Correlation analysis offers a means for estimating the reaction rates of organic pollutants.

Delegates from 110 countries met in Geneva in 1999 in an ongoing attempt to develop an international treaty to control or phase out 12 persistent organic pollutants (POPs), including the agrochemicals Dieldrin, Endrin, and DDT (1). These POPs are suspected endocrine disrupters. It is claimed that they cause immune, reproductive, and child development disorders, and they have been implicated in the decline or extinction of many species of animals (2).

Although POPs have already been banned in many countries, they are still used in some parts of the world because of economics or the lack of locally available alternative herbicides and pesticides. In many such areas, it is argued that the consequences of not controlling the mosquito that carries malaria are far higher than the potential problems created by the presence of DDT in the local environment. Hence, POPs pollute the environment because of their continued use, persistence, and the apparent ease with which they are transported globally. According to one source, it was claimed in 1972 that already more than a million pounds of DDT had been deployed around the globe since World War II and that many U.S. citizens then carried as much as 10 parts per million of DDT in their body fat (2). DDT has even been found in the bodies of birds and fish in Antarctica, thousands of miles from the nearest dispersion site.
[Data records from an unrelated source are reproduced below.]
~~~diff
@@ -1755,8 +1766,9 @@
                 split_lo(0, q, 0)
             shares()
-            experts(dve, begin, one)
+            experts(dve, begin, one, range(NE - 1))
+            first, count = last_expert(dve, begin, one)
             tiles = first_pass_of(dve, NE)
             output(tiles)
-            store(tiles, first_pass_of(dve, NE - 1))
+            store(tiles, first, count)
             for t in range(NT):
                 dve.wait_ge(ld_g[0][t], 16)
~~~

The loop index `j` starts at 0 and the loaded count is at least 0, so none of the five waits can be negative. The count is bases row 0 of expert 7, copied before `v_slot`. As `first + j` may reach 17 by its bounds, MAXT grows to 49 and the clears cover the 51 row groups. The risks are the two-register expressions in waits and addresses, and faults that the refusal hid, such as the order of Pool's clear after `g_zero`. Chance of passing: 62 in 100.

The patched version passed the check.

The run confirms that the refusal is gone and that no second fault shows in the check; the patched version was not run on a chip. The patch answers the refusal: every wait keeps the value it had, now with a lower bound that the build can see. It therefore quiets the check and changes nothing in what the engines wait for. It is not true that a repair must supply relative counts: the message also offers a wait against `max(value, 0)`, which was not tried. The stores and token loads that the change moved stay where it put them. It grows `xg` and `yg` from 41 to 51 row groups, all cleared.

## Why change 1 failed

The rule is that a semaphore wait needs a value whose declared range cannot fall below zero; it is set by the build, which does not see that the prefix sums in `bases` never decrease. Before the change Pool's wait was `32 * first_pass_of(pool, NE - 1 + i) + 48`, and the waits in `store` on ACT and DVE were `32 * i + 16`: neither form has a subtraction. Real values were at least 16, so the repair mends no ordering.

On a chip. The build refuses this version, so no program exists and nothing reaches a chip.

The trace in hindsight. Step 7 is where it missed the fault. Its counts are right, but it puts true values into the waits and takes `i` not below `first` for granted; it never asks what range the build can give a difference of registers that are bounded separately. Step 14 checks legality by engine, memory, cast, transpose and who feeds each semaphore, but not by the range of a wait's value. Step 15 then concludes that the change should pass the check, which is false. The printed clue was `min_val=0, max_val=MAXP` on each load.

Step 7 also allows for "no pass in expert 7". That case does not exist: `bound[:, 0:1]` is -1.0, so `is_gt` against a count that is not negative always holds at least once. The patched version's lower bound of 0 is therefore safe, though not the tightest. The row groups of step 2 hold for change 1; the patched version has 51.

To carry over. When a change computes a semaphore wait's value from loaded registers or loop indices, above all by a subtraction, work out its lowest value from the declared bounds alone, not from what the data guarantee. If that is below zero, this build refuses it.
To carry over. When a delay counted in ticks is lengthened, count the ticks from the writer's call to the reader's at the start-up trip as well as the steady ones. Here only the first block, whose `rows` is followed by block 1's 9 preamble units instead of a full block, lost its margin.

Of further concern, some of the newer and supposedly safer agrochemicals have been implicated in amphibian decline (3). For example, on the eastern slopes of the Sierra Nevada mountains in California, several species of amphibians are thriving, but on the western slopes, where significant concentrations of agrochemicals have been found in the water, the same species are in decline. The suspected agrochemicals, including atrazine, metolachlor, and chlorpyrifos, are being deployed to the west of the mountains. Apparently, the westerly winds then carry the agrochemicals and deposit them on the western mountain slopes where they impact the amphibian populations (see Figure 1).

As organochlorine agrochemicals and POPs are likely to continue polluting our environment for the foreseeable future, the ability to reliably predict dehalogenation rates would aid in the development of remediation methods and could provide a basis for legislative regulation of new organochlorine products.

Dehalogenation is among the most important processes involved in contaminant fate but, despite numerous kinetic studies, there are few reliable methods that can be used to explain or predict the rates of dehalogenation by environmental reductants. However, quantitative structure–property relationships (QSPRs) from correlation analysis offer a potential approach to predicting such reaction rates. Correlation analysis in the chemical sciences typically involves regression of substrate property data (in this case, the dechlorination rate) for a series of related compounds with one or several convenient descriptor variables, preferably calculated from just the molecular structure of the substrate (such as molecular weight, number of nitrogen atoms, energy of highest occupied molecular orbital, etc.). The resulting QSPRs can then be used to estimate property values for compounds that were not included in the original data set. Molecular structure descriptors calculated by computer-aided chemistry have an advantage in that large, consistent sets of calculations can be performed with commercially available software and include some quantum-chemistry descriptors that are not directly accessible by experimentation.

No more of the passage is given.